The GDPR provides individuals with the following rights:

  • The right to be informed about how one’s personal data is collected, used, shared and stored.
  • The right to access one’s own personal data.
  • The right to correct one’s data.
  • The right to restrict the processing of one’s data.
  • The right to withdraw consent or object to processing. Individuals may withdraw consent (or object where another lawful basis is used), which stops any further collection or use of their identifiable data. Data that have already been fully anonymised are no longer personal data and so may continue to be used.
  • The right to object to automated decision-making and profiling.

These rights should be explained to the patient and public member before they start their involvement opportunity. An informed consent form with information on how these rights will be protected should be provided, if the involvement opportunity is part of a research project. If the project is being done outside a research context, the guideline developers should provide a patient information sheet with such information. Explain that if a person feels that their data has been used incorrectly, they may file a complaint with the supervisory authority.

Data protection and informed consent

Data protection is an ethical cornerstone and a quality-enhancing practice in for PPI guideline development. It respects the autonomy of individuals by allowing them to make fully informed decisions about their participation (Narkhede et al. 2025). When involving patients and public, obtaining informed consent strengthens the legitimacy and acceptance of the final product among the broader healthcare community (Nwebonyi et al. 2022). Transparent communication about the objectives, methodology or involvement opportunity, and use of their contributions fosters trust and prevents any sense of exploitation, particularly among vulnerable groups.

Patients and public members involved in guideline development groups are often invited to share deeply personal and sometimes distressing experiences, whether through testimonies, interviews, surveys, focus groups, or as members of guideline committees. These contributions may involve highly sensitive topics such as illness, treatment burdens, emotional distress, or impacts on relationships and dignity.

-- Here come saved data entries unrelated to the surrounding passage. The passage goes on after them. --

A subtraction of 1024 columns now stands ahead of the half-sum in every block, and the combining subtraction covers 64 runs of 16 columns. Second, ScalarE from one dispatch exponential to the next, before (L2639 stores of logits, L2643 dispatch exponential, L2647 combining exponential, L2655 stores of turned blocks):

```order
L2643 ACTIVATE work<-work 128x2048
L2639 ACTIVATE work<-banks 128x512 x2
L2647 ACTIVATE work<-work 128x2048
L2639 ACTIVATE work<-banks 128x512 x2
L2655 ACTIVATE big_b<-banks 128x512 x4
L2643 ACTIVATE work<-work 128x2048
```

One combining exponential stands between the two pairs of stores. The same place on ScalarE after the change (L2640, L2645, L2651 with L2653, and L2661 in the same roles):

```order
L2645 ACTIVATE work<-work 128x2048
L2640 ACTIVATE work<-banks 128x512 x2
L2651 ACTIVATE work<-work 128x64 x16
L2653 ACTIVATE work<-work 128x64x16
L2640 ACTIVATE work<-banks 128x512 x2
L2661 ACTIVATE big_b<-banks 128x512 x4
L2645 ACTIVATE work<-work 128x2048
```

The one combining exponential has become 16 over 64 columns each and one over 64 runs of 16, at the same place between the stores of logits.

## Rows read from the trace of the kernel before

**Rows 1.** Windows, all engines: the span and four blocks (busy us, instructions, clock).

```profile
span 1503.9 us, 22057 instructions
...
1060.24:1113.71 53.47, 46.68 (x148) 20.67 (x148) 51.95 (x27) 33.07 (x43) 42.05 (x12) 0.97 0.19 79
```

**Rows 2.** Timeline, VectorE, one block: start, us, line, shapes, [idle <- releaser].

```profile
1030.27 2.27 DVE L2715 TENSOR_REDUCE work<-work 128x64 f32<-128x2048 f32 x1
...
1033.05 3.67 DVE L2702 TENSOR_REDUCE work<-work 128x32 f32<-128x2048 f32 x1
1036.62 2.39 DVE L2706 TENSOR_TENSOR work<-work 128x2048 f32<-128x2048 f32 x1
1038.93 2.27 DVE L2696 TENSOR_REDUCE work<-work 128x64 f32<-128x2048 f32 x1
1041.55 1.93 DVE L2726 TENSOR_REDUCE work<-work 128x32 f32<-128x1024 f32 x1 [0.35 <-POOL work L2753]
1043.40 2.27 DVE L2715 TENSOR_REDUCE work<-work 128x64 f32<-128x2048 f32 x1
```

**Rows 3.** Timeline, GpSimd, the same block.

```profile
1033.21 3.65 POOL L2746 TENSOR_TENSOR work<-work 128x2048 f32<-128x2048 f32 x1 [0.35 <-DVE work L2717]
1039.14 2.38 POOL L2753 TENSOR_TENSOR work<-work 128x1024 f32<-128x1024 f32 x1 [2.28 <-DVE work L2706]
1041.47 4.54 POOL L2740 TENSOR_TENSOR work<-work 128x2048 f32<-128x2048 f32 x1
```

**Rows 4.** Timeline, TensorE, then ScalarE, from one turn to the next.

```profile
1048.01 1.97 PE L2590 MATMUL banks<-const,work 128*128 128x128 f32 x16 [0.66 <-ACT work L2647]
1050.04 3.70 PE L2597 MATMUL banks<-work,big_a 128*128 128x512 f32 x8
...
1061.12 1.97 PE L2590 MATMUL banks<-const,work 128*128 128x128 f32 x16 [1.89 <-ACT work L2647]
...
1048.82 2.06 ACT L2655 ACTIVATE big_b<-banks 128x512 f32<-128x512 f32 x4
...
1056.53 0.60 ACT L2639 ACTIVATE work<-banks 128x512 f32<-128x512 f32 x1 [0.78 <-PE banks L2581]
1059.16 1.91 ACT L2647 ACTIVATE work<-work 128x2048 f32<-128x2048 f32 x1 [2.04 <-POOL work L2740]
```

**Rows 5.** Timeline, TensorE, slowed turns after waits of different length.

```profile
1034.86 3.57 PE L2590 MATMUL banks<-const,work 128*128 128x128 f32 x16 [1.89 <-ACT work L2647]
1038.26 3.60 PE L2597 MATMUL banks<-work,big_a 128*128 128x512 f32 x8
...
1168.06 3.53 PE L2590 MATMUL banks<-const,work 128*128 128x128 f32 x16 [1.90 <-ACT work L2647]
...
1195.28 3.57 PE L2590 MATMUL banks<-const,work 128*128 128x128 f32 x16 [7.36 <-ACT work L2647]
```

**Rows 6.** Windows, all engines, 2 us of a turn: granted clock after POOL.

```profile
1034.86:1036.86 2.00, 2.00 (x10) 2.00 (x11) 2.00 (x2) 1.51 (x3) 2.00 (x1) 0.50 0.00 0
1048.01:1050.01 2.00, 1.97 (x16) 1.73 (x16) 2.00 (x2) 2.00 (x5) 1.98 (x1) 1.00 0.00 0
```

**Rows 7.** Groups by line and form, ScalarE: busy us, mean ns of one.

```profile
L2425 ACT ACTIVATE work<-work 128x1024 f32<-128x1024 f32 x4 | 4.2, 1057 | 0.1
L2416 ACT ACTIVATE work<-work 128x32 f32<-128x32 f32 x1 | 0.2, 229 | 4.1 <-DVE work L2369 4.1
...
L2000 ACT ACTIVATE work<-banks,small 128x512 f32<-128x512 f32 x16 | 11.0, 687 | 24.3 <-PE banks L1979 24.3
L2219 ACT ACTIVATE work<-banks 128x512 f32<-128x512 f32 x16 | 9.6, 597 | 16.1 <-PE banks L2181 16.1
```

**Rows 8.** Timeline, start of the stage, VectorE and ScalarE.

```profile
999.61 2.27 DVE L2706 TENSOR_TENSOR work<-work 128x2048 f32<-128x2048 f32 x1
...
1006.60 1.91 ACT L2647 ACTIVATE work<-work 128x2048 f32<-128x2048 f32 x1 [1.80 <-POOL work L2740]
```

Other personal characteristics such as gender, sexual orientation, disability, ethnicity or religion may also be shared. Patient and public members of guideline development groups might have their names included in guideline documents published online in a public domain. Without clear assurances about how their information will be handled, stored, and shared, participants may feel exposed or uncertain about speaking openly.

Strong data protection practices, including clarity about consent, confidentiality, and the possibility to withdraw contributions, help create psychological safety. When participants understand their rights and trust that their information will be treated with care, they are more likely to share openly and meaningfully.

Granting informed consent empowers participants by formally recognising their lived experience as a form of expertise. This shifts their role from passive informants to active partners in co-creation and fosters a sense of equality that is vital for genuine collaboration. (Narkhede et al. 2025; Sugino 2024; Xu et al. 2020.)

Beyond its ethical importance, informed consent also significantly improves the quality of the guidelines themselves. When contributors feel safe, respected and valued, they are more likely to share honest and meaningful experiences (Nwebonyi et al. 2022). In turn, we can assume that the final guidelines are more likely to be aligned with real-world needs.

Finally, incorporating informed consent reflects professional standards in guideline development, providing structure and clarity to working groups and aligning with widely accepted ethical principles. This emphasises that all knowledge creation, regardless of format, deserves respect and integrity. See the example Informed Consent Form used by WOREL in Resource 1.

Special considerations apply when guideline developers involve vulnerable groups, such as children and young people, people with severe mental health conditions, or people with learning disabilities. Developers will need to consult their local laws and legislation, for example, on mental capacity and Gillick competence.